En la elección de China como anfitriona de unos Juegos Olímpicos, tuvo mucho que ver quien presidiera durante 21 años el COI, el español Juan Antonio Samaranch. Por eso, aún hoy, muchos chinos, al decirles que soy español, se acuerdan, agradecidos, de nuestro diplomático catalán.
Recuerdo bien ese día porque yo estaba en Pekín y por las fenomenales medidas de seguridad que blindaron la ciudad; pero, sobre todo, recuerdo bien el 08/08/2008 porque, para mí, en muchos aspectos, representó un antes y un después en la historia reciente de China. A partir de ese instante -literalmente al día siguiente- los chinos se habían «transformado» en cierto modo. La ceremonia de apertura de los Juegos Olímpicos asombró al mundo tanto por su continente como por su contenido pero, además, simbolizó para los propios chinos, la puesta de largo de su país como actor de pleno derecho en el escenario internacional. Tras décadas de consignas, planes quinquenales de reforma y apertura, cambios de todo tipo en un país a menudo acomplejado y víctima de cierta paranoia histórica, aquel día, frente a toda la comunidad internacional y con mil millones de telespectadores siguiendo en sus pantallas el primer gran acontecimiento internacional celebrado en su territorio, el chino de a pie tomó conciencia de sus logros y su potencial futuro. El chino corriente, en aquel despliegue de luz y sonido, se contempló a sí mismo, de repente, capaz de todo y heredero de una larga tradición como superpotencia.
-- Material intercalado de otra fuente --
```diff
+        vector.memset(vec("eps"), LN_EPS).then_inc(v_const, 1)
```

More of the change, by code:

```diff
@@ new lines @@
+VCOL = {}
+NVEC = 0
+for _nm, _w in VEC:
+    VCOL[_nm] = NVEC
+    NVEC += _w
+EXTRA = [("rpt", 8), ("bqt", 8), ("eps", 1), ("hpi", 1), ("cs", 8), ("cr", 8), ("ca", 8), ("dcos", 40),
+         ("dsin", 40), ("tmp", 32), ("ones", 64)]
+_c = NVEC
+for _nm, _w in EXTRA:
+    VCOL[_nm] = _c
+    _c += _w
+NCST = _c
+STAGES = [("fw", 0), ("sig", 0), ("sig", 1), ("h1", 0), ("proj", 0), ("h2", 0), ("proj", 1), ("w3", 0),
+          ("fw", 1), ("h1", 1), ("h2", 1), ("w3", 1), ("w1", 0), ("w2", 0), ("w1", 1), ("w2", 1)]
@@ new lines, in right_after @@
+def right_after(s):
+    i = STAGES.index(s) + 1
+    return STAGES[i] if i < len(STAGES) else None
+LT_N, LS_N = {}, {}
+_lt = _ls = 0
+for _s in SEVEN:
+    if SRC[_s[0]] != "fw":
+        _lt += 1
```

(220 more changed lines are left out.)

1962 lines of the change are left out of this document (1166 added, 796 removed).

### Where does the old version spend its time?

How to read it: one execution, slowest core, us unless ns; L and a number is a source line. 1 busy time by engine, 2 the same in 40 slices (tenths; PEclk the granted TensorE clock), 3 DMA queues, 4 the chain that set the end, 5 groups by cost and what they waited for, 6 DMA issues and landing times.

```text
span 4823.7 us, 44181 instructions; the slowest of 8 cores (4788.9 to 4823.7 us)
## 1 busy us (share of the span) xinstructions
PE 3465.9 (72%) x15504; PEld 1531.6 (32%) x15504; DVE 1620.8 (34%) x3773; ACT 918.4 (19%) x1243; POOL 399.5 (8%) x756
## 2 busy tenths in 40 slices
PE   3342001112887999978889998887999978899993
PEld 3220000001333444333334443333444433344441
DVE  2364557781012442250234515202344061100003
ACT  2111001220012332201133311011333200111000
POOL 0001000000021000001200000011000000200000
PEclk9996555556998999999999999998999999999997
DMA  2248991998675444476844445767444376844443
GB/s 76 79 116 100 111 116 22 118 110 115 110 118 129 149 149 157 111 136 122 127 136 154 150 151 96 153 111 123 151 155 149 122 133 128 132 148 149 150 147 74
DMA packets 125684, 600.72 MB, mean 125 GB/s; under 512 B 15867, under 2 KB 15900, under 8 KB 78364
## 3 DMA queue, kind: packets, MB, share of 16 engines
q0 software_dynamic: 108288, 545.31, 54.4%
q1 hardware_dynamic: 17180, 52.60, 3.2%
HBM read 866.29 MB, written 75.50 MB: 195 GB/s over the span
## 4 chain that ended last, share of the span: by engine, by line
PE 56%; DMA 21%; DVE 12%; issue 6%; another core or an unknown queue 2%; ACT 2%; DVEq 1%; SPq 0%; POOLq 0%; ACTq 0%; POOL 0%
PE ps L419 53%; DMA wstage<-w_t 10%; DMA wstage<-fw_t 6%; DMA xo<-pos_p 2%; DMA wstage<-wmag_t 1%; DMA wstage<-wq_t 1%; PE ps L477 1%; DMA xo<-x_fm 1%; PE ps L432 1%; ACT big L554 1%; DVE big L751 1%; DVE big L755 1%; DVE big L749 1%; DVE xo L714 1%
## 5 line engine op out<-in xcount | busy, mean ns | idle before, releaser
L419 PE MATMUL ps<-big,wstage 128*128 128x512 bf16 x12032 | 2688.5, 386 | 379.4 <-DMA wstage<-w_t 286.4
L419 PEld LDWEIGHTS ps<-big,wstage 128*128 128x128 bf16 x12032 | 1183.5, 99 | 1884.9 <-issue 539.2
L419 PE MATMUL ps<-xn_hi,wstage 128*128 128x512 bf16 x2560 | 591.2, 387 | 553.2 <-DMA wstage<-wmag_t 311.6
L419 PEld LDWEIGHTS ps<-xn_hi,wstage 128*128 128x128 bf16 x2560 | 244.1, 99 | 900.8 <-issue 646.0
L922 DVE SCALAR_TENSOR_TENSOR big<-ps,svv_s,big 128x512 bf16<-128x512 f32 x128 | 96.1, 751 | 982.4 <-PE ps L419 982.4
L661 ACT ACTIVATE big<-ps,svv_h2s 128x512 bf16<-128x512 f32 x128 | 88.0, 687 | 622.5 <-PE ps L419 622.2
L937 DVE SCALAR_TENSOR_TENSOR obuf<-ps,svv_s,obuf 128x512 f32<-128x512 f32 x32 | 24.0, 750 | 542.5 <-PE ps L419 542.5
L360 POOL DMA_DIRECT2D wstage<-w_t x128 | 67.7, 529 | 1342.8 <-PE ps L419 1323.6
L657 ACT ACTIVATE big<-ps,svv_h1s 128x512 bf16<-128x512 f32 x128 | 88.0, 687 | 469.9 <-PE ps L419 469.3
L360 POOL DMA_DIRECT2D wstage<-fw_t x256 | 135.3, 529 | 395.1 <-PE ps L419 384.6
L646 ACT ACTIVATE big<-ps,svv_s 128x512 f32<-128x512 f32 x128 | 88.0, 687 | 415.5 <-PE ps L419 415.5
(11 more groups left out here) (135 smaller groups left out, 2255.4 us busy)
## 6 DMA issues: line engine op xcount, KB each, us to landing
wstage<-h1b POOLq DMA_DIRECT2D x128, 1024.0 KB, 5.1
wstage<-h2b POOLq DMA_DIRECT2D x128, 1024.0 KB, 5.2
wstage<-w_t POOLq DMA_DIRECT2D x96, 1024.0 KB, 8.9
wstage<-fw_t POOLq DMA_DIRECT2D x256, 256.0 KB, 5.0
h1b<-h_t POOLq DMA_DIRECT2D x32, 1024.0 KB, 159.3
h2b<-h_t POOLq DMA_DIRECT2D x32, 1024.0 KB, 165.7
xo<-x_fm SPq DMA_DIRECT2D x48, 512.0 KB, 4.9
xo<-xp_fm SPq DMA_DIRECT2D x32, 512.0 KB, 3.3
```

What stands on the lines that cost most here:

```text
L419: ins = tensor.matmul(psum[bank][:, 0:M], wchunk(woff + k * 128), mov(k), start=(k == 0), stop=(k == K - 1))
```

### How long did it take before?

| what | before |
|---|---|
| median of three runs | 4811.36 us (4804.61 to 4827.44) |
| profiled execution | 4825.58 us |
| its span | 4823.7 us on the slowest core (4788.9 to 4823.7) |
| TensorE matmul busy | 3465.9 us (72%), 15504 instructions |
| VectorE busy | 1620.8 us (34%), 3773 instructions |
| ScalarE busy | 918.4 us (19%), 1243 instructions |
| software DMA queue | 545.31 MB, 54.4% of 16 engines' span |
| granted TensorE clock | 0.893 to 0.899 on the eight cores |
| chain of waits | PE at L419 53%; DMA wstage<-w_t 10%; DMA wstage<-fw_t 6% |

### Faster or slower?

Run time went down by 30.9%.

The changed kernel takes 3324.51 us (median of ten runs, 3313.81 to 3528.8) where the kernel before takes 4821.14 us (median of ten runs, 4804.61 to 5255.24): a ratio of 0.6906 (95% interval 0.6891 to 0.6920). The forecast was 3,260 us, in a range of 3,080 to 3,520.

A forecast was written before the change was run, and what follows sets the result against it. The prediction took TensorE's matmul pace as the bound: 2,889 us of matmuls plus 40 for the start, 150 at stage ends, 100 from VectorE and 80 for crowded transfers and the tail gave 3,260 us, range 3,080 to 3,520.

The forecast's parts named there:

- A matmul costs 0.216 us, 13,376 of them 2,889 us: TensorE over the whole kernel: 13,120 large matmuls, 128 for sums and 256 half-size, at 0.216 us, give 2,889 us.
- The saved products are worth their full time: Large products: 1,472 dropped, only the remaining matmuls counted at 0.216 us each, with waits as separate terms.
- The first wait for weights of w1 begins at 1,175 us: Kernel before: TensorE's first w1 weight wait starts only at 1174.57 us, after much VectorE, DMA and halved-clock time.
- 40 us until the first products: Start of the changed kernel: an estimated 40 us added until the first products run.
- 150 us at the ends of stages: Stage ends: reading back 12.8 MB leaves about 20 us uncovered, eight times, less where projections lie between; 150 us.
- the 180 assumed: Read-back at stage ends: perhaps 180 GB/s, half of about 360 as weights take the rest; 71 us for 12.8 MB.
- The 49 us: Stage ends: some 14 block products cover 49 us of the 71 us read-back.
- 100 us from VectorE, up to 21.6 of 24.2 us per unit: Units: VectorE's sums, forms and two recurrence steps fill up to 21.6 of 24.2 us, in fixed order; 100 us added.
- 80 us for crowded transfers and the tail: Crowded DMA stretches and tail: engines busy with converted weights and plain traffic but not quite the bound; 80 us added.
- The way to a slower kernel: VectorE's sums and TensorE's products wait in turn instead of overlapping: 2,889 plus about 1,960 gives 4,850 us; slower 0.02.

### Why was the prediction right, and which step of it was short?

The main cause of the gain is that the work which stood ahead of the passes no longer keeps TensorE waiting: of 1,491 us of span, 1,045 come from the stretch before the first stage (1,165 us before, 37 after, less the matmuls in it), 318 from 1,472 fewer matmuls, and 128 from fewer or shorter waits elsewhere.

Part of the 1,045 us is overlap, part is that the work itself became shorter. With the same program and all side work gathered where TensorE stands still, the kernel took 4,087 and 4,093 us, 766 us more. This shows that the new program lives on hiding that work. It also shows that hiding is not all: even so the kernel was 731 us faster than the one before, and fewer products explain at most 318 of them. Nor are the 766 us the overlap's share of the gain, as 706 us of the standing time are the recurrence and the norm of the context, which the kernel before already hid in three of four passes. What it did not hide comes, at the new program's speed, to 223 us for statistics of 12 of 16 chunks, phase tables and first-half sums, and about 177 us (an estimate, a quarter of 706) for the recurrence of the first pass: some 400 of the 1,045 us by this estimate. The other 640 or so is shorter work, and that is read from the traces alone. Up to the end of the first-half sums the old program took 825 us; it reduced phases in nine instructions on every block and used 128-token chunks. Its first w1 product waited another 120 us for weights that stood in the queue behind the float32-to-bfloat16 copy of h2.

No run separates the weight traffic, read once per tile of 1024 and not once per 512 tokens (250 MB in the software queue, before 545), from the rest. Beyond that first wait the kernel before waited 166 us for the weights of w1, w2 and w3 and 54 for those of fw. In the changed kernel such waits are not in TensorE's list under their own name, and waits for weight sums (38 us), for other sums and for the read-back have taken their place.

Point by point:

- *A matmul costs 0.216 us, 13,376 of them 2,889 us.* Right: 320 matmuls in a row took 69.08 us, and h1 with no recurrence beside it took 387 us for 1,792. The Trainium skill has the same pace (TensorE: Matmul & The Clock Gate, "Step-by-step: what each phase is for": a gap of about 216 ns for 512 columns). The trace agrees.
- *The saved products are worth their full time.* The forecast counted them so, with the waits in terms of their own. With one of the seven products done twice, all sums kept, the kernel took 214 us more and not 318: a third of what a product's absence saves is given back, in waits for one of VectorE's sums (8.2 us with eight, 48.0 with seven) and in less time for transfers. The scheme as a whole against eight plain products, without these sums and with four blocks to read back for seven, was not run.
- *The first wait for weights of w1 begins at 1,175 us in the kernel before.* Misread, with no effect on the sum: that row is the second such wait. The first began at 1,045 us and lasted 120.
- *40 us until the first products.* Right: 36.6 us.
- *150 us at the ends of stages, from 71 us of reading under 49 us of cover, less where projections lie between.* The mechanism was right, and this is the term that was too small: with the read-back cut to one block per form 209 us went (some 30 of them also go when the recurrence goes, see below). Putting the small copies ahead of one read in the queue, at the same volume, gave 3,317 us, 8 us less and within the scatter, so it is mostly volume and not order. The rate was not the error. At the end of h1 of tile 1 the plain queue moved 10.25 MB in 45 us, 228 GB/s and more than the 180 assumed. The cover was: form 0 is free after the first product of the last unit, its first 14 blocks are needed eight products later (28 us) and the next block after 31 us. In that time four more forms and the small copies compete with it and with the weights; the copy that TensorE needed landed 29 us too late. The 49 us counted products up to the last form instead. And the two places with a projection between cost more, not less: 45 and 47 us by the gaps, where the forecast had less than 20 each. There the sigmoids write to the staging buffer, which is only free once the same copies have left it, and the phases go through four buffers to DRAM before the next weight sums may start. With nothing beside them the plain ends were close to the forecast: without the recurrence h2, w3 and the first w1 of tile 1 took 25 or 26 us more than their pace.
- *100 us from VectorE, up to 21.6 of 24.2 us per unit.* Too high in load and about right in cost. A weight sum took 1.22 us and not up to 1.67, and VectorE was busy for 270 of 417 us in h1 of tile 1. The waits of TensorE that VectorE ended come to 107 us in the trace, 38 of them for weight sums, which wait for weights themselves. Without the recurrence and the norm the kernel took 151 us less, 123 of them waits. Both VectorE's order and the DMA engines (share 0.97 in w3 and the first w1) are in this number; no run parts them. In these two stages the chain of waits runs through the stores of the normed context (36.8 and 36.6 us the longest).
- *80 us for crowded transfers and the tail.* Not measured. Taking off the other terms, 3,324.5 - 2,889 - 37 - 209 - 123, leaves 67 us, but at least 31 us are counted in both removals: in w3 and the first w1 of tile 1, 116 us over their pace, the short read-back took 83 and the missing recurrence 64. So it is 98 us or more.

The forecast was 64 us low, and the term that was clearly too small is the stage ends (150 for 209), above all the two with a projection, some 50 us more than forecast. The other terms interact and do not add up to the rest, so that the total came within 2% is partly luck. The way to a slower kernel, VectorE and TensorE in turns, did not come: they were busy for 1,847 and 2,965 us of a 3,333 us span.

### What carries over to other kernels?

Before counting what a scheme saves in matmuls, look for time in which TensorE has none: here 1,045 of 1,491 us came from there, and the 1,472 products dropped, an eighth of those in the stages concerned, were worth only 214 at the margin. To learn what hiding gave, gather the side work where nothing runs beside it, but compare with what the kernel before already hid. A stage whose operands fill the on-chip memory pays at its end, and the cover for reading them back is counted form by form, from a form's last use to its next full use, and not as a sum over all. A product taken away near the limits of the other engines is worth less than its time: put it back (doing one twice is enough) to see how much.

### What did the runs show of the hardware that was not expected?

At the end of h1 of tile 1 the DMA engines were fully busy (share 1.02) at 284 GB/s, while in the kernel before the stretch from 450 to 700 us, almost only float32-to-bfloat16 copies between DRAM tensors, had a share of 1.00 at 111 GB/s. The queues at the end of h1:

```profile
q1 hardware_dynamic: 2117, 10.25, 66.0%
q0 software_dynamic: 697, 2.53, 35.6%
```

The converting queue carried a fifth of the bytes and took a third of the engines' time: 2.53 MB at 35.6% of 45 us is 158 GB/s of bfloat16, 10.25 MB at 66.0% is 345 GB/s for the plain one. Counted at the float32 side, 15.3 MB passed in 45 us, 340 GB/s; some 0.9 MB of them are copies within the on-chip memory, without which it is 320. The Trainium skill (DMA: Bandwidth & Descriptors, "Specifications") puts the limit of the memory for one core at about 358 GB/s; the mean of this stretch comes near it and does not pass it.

Los chinos habían dedicado siete largos años, y cerca de 40.000 millones de dólares, a preparar meticulosamente la cita olímpica -convirtiéndola en la más cara de la historia-. Los preparativos y los meses previos habían estado enturbiados por protestas contra el régimen, revueltas en regiones con importantes minorías étnicas, boicots al recorrido internacional de la llama olímpica e, incluso, varios ataques terroristas. Además, en previsión de que el caluroso verano pekinés desluciese la celebración con una tormenta de lluvia o arena, las autoridades habían «bombardeado» los días previos las nubes del cielo de Pekín con yoduro de plata, para garantizar cielos azules durante los Juegos Olímpicos. Y así fue. China se colgó 48 medallas de oro y las cosas cambiaron. Recuerdo las primeras veces que visité Pekín y cómo, el domingo por la mañana o al atardecer, nos acercábamos a volar una cometa a la plaza de TianAnMen. Es un sitio único: la plaza -un espacio inmenso del tamaño de un aeropuerto- toma su nombre de la puerta de la Ciudad Prohibida, a la que da acceso. La puerta (Men) de la Paz (An) Celestial (Tian). Si hay un lugar sagrado en China, el epicentro de su cosmogonía, ese es TianAnMen. Allí se celebra y se declara todo lo que tiene importancia en la sinoesfera. Con los Juegos Olímpicos se blindó ese «epicentro» del Reino del Centro, que es China. Todo salió a la perfección y no llovió. Tampoco volvieron a surcar cometas los cielos de TianAnMen. Paz celestial. Y China no volvió a ser la misma. Fin.